When we think of classic Southern-style biscuits, we imagine them nestled together in a cast iron pan. But cast iron isn’t just a traditional vessel for baking biscuits, it’s also the route to baking better biscuits. Once you start making buttermilk biscuits in a cast iron skillet, you’ll find that the lightly crisped bottom and tender crumb makes you never try another pan again.

For our cast iron biscuit recipe, we use both butter and shortening. This combination gives you a flaky texture (produced by the steam released from butter), as well as the softness that shortening creates. Stacking sections of your biscuit dough is the final touch, producing the visibly flaky layers that are characteristic of the best biscuits.

Photo: Lauren V. Allen

Field Notes


There are a couple of steps in this recipe that are absolutely key to making a perfect cast iron biscuit. First, it’s important to use butter and shortening that are completely chilled or frozen. If you use room-temperature butter, it will melt and seep into the biscuit dough instead of allowing the water in the butter to evaporate as soon as the biscuits go into the oven. This can prevent your biscuits from being as flaky as possible.


Biscuits are also better when baked at a fairly high temperature, which is why our recipe calls for a 400°F oven. High heat also encourages evaporation inside the biscuits, which makes them rise quickly, instead of spreading out.


When your biscuits are done, remove them from the pan as soon as they come out of the oven. Since cast iron retains so much heat, leaving the biscuits in the pan risks continuing to cook them on the bottom, potentially burning the crust. Instead, remove your biscuits and wrap them in a clean kitchen towel, then move the biscuits and towel back to the skillet. This will keep them warm until you’re ready to serve.

Recipe: Cast Iron Buttermilk Biscuits

Yield: 8 servings



Preheat the oven to 400°F.


In a medium bowl, whisk together the flour, baking powder, baking soda, and salt. Add the cold butter and shortening to the dry ingredients. Using your hands, two forks or a pastry blender, cut the butter and shortening into the flour until the mixture resembles a coarse meal. (By "cutting," we mean rub the butter and shortening into smaller pieces that are coated in the dry ingredients.)


Add buttermilk and stir gently with a large spoon until mixture just comes together. The dough will be sticky and a little shaggy, that's okay!

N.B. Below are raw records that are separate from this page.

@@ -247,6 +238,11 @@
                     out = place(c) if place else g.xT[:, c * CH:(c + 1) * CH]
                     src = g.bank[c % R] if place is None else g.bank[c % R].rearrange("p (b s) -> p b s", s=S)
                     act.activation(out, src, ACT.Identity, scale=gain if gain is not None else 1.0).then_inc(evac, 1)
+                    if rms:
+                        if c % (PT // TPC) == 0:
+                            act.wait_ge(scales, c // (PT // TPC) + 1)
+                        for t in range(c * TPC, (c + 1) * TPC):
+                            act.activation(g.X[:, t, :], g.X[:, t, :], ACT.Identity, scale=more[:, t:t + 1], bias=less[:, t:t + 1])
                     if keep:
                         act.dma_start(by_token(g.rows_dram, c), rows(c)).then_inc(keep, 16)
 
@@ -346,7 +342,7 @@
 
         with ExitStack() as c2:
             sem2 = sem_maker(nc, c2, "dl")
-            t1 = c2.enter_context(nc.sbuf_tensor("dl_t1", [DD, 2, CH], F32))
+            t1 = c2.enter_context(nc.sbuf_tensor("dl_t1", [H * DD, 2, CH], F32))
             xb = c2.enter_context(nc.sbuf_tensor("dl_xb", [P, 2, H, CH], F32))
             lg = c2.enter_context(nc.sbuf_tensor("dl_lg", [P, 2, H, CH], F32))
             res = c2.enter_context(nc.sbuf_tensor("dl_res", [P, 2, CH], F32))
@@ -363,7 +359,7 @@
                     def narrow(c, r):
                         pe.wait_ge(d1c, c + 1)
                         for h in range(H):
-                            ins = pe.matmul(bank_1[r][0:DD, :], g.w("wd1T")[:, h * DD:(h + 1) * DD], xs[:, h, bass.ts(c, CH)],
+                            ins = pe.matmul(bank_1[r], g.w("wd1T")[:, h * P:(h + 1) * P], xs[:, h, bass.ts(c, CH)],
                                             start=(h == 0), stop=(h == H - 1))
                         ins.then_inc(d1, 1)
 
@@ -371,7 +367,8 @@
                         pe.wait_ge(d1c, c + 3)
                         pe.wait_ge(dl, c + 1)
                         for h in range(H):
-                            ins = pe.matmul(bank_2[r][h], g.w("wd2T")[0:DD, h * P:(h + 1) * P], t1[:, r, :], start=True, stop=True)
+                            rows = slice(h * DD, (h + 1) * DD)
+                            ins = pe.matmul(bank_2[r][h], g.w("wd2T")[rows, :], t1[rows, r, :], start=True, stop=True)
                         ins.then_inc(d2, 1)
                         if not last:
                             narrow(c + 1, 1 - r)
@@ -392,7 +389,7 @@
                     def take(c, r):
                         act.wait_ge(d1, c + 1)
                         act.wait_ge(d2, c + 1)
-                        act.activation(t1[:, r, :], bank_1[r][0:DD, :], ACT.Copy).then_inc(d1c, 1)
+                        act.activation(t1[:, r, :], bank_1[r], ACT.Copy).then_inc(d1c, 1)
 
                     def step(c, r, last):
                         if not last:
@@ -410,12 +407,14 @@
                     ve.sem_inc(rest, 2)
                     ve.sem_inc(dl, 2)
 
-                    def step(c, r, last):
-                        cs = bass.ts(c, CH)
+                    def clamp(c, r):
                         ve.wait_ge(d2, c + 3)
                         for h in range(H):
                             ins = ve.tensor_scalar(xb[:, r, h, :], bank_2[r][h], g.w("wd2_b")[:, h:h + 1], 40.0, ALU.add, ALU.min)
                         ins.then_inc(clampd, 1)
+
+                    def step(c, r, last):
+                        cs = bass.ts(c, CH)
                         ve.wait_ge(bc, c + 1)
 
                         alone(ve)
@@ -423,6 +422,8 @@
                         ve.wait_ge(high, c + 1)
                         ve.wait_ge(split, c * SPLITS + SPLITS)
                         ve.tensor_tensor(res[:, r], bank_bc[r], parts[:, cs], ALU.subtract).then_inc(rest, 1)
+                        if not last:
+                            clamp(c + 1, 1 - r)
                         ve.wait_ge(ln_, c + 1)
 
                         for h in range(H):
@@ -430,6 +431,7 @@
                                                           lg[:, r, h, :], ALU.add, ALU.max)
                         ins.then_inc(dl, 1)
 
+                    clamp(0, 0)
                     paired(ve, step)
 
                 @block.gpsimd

Transfer the dough to a floured cutting board and pat into a rectangle. Cut the dough into four equal pieces. Stack all four pieces on top of one another. Gently press down on the stacked pieces of dough, then roll into a rectangle that's about 1-inch thick.


Using a sharp knife, cut the dough into 8 equally sized squares. (You can trim the sides of the dough if you'd like to make these biscuits very uniform, but that's not necessary.)


Arrange the biscuits in a greased No.8 Field Skillet so that they're just touching each other. Brush with butter and bake for approximately 15 minutes or until lightly browned.


Remove the biscuits immediately after baking, and place on a clean kitchen towel. (This will prevent the bottoms from cooking any further in the hot pan.) Transfer the cloth and biscuits back to the skillet to keep warm until ready to serve.